H. R. 5408
- Long title: To accelerate workplace time-to-contract under the National Labor Relations Act.
- Nicknames: Faster Labor Contracts Act
- Number of co-sponsors: 110

Legislative history
- Introduced in the House of Representatives by Donald Norcross (D–NJ) and Pete Stauber (R–MN) on September 16, 2025;

= Faster Labor Contracts Act =

The Faster Labor Contracts Act (FLCA) is a proposed act of the United States Congress introduced in September 2025 that would mandate employers engage in contract negotiations with labor unions within ten days of a union's request to negotiate. If an employer and union do not come to an agreement within 90 days, the act requires mediation, and if mediation does not result in a contract, an arbitration board would set initial contract terms.

== Background ==
The bill would amend the National Labor Relations Act, which did not set a time deadline for contract negotiations.

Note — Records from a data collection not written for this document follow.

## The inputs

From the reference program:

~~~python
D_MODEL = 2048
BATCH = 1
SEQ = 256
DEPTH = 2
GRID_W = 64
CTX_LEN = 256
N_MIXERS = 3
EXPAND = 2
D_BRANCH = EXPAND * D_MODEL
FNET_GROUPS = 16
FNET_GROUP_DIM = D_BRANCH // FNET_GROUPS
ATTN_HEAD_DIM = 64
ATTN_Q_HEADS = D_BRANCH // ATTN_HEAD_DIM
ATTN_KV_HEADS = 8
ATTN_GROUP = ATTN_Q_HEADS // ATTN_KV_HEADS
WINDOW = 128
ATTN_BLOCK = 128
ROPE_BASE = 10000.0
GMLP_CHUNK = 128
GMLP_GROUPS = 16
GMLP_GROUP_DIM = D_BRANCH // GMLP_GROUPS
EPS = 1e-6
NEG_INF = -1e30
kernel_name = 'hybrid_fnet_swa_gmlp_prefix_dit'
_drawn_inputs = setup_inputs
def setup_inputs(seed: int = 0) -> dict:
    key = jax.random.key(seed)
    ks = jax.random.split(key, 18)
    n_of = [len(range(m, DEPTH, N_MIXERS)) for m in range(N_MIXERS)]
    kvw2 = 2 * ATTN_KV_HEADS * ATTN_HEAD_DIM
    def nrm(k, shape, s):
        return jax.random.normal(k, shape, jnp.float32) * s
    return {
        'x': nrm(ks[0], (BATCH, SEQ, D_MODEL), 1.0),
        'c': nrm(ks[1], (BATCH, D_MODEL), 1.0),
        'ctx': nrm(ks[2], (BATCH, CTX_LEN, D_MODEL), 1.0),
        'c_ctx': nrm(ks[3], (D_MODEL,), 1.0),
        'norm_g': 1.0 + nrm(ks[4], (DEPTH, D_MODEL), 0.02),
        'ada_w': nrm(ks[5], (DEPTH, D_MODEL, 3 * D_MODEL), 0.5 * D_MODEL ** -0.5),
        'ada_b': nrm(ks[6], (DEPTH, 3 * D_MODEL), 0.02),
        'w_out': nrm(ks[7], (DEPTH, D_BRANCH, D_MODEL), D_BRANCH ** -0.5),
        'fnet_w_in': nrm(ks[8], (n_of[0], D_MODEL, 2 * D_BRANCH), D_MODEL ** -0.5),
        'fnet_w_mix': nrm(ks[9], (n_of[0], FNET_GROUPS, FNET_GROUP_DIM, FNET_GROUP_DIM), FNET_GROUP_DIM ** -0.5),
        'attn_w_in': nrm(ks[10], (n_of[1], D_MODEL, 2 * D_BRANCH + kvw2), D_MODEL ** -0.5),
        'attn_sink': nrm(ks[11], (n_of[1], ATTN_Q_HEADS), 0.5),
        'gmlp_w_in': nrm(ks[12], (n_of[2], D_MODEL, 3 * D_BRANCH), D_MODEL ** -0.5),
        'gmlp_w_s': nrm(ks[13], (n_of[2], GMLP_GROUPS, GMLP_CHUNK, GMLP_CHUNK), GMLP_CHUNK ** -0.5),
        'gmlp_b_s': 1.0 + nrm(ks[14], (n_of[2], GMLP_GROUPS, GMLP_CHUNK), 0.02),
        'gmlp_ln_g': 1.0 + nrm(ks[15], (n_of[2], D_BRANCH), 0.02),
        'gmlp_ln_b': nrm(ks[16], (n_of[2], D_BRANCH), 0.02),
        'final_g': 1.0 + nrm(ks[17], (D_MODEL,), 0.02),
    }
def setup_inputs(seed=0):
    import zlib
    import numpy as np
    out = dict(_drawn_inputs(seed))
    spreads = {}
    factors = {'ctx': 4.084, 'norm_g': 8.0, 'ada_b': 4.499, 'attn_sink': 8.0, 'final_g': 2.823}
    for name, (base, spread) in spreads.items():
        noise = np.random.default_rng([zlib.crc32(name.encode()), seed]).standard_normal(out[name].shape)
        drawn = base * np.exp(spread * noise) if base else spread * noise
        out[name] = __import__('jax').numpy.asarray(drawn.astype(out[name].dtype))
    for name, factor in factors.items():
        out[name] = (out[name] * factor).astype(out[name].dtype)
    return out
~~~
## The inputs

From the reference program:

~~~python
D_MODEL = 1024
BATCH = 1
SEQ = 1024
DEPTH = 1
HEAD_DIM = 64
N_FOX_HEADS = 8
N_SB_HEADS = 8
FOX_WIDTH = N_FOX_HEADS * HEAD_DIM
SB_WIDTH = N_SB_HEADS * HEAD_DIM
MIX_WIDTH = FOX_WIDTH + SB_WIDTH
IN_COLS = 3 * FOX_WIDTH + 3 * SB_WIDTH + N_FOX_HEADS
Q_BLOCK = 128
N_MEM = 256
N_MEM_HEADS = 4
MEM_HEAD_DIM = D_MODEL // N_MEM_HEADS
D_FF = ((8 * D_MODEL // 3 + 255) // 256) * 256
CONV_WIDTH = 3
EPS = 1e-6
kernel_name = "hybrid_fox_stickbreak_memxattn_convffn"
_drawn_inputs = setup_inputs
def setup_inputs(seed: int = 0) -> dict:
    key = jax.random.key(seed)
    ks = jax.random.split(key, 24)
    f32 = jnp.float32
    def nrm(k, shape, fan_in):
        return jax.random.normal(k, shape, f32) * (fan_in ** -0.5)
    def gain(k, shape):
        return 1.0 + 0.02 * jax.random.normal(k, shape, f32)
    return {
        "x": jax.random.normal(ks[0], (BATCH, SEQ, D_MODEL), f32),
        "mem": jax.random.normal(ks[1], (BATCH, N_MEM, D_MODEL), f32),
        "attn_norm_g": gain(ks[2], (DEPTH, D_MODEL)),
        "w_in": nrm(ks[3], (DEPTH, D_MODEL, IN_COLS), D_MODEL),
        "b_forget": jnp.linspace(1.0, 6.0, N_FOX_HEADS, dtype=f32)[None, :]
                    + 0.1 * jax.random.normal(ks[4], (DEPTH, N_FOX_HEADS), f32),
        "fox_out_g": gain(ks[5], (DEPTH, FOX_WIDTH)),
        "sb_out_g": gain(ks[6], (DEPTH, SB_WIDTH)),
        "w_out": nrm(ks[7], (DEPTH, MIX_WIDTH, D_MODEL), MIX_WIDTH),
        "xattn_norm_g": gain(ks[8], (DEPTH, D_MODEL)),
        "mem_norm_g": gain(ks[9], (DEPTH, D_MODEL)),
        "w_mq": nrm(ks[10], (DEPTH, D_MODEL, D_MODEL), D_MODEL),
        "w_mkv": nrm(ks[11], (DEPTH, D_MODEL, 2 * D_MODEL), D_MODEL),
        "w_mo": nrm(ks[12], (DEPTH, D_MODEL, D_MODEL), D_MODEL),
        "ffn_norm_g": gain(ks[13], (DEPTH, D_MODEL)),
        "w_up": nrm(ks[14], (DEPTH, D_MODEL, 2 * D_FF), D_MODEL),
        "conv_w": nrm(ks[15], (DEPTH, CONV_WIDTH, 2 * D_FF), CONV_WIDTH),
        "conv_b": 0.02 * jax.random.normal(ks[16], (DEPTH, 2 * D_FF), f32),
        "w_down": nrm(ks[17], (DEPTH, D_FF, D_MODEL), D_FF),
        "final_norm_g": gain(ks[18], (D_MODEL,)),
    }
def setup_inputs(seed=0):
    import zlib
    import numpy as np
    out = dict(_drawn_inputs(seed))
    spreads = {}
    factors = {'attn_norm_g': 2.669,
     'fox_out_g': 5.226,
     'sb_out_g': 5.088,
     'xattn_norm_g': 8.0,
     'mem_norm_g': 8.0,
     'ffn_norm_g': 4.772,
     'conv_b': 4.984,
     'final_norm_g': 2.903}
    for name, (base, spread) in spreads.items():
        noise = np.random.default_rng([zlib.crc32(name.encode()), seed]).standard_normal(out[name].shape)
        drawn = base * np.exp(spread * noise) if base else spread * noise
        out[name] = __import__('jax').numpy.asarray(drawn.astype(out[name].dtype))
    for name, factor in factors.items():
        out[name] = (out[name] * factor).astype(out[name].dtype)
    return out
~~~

Labor negotiations typically take over a year to finalize first contracts in the United States. Union advocates often argue negotiation periods should be shorter. Employers often oppose faster contract legislation. Senator Josh Hawley wrote the bill in response to a 1,400+ day contract negotiation between Amazon employees and their employer.

=== PRO Act ===
The main legislative provision in the Fair Labor Contracts Act was initially a part of the Protecting the Right to Organize Act, which had been passed by the House in 2021.

== Legislative history ==
The FLCA passed the House on June 9, 2026 after reaching the floor via a discharge petition. The petition was signed by 211 Democrats with the support of Republican representatives Don Bacon, Riley Moore, and Nick LaRota. The House bill passed with unanimous Democratic support and support from 20 Republicans. The bill has advanced to the Senate for consideration. The FLCA has support from Democratic senators Gary Peters, Cory Booker, and Jeff Merkley, as well as Republican senators Josh Hawley, Roger Marshall, and Bernie Moreno.

== Response ==
The bill was endorsed by the Teamsters. Teamsters president Sean O'Brien described the bill as "one of the most consequential labor bills to come before Congress in generations".

The CHRO Association, a large United States HR firm opposed the bill, calling it "draconian" and criticized the concept of a government arbitrator writing a contract for unions and employers. The US Chamber of Commerce opposes the bill.